[파이썬] requests-html 웹사이트 변경 감지

06 Sep 2023

requests-html

In this blog post, we will explore how to use the requests-html library in Python to detect changes on a website. Website monitoring is essential for various purposes, such as tracking updates on news websites, monitoring competitors’ pages, or ensuring the availability and correctness of critical web services.

Overview

requests-html is a powerful library that allows us to send HTTP requests, parse HTML content, and extract relevant information with ease.

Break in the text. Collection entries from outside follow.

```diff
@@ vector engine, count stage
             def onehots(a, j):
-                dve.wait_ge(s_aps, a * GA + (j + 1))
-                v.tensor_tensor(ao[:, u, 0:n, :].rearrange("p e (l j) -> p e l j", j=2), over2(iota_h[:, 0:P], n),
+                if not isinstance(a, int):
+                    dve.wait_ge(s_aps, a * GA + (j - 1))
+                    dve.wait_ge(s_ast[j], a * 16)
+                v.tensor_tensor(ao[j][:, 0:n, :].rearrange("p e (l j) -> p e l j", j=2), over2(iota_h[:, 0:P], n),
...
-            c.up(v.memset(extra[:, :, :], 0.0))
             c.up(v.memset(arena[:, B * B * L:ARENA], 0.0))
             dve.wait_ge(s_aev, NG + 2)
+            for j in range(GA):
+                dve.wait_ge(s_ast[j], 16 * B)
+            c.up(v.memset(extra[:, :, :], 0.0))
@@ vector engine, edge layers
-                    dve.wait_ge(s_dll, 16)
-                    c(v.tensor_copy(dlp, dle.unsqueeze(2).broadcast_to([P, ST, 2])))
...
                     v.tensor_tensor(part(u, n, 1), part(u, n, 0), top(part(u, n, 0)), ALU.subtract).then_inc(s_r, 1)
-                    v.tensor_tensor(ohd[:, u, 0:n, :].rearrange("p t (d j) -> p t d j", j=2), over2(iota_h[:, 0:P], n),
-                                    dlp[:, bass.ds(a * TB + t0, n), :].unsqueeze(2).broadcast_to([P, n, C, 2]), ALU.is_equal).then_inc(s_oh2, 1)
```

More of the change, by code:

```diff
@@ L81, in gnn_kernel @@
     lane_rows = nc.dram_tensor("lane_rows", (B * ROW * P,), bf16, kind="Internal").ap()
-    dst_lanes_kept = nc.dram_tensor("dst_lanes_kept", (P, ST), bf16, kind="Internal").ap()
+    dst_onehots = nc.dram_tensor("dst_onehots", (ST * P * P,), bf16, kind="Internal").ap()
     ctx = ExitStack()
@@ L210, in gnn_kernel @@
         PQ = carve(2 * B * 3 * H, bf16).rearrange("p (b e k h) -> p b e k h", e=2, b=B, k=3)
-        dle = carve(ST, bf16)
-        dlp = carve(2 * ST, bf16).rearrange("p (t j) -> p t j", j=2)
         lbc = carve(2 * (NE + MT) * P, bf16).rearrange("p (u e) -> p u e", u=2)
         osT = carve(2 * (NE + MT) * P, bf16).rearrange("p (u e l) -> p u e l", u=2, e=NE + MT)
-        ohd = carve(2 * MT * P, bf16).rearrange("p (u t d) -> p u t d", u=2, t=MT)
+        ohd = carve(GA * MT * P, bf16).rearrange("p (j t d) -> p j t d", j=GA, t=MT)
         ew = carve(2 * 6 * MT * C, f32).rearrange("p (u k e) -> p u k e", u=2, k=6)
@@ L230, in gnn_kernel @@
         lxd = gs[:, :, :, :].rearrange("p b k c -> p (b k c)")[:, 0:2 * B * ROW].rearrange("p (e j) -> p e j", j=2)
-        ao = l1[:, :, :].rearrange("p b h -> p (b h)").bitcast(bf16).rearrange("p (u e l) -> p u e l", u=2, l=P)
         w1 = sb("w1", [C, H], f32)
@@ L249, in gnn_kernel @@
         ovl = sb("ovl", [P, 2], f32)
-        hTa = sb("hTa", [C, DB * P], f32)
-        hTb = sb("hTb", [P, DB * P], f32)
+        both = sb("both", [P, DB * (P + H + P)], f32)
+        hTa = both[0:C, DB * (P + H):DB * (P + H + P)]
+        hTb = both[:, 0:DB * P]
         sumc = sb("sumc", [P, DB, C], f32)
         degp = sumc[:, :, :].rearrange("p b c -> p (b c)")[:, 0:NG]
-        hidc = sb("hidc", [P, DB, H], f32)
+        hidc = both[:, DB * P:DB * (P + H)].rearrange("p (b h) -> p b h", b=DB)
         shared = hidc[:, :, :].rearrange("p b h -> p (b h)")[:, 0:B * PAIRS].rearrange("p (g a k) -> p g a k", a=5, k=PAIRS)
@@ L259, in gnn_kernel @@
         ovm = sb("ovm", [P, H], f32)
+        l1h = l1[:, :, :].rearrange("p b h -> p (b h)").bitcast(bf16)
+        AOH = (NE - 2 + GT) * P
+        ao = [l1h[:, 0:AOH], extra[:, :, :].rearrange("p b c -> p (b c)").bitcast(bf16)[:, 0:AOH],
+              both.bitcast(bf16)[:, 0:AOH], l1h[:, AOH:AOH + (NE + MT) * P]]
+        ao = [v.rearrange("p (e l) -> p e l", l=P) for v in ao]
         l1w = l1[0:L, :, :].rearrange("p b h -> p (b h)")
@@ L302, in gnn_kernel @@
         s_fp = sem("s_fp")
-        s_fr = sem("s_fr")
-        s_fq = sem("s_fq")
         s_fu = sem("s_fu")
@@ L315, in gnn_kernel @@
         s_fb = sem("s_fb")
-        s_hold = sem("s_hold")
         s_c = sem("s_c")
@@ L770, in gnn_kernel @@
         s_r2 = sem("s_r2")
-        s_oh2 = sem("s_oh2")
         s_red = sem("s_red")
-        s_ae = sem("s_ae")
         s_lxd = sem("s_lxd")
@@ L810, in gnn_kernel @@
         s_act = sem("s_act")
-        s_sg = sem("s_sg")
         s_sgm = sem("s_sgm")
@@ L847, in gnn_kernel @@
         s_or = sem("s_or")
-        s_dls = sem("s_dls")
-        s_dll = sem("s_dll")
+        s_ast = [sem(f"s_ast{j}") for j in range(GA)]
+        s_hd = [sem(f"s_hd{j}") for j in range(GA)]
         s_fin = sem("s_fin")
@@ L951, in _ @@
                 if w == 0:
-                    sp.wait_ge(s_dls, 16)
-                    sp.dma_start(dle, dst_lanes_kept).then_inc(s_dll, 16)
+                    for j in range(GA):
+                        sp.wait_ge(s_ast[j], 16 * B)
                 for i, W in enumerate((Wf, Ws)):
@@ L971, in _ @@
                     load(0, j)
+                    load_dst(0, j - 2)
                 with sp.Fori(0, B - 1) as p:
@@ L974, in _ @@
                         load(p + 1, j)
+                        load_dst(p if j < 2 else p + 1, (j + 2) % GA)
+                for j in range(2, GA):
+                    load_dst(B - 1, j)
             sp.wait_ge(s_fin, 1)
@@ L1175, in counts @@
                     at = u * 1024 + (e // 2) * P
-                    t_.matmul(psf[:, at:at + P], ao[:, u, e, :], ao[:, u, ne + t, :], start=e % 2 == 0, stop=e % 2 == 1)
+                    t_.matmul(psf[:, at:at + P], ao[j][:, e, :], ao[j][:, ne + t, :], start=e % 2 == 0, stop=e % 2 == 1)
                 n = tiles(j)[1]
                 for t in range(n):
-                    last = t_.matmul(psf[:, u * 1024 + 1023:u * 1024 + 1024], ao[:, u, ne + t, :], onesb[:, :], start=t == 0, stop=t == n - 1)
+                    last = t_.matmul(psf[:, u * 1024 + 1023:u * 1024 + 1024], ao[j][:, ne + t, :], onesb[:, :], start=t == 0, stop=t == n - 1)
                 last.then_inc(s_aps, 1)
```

By combining this library with a few additional tools, we can create a system that periodically checks the content of a website and notifies us when changes occur.

Prerequisites

To follow this tutorial, make sure you have Python and the requests-html library installed on your system. You can install requests-html using pip:

pip install requests-html

Additionally, we will use the beautifulsoup4 library to process HTML content and the hashlib module to calculate hashes for comparison purposes. Install these dependencies as well:

pip install beautifulsoup4

Performing Initial Website Request

To start, we need to make an initial request to the website we want to monitor. We will then save the HTML content and calculate its hash value.

import requests
from bs4 import BeautifulSoup
import hashlib

# Define the website URL
url = "https://www.example.com"

# Send a GET request to the website
response = requests.get(url)

# Parse the HTML content
soup = BeautifulSoup(response.text, "html.parser")

# Calculate the hash value of the HTML content
html_hash = hashlib.md5(response.text.encode()).hexdigest()

Checking for Changes

To monitor the website for changes, we can repeat the initial request periodically and compare the obtained hash with the previous one. If the hash values differ, it means that the webpage has been updated.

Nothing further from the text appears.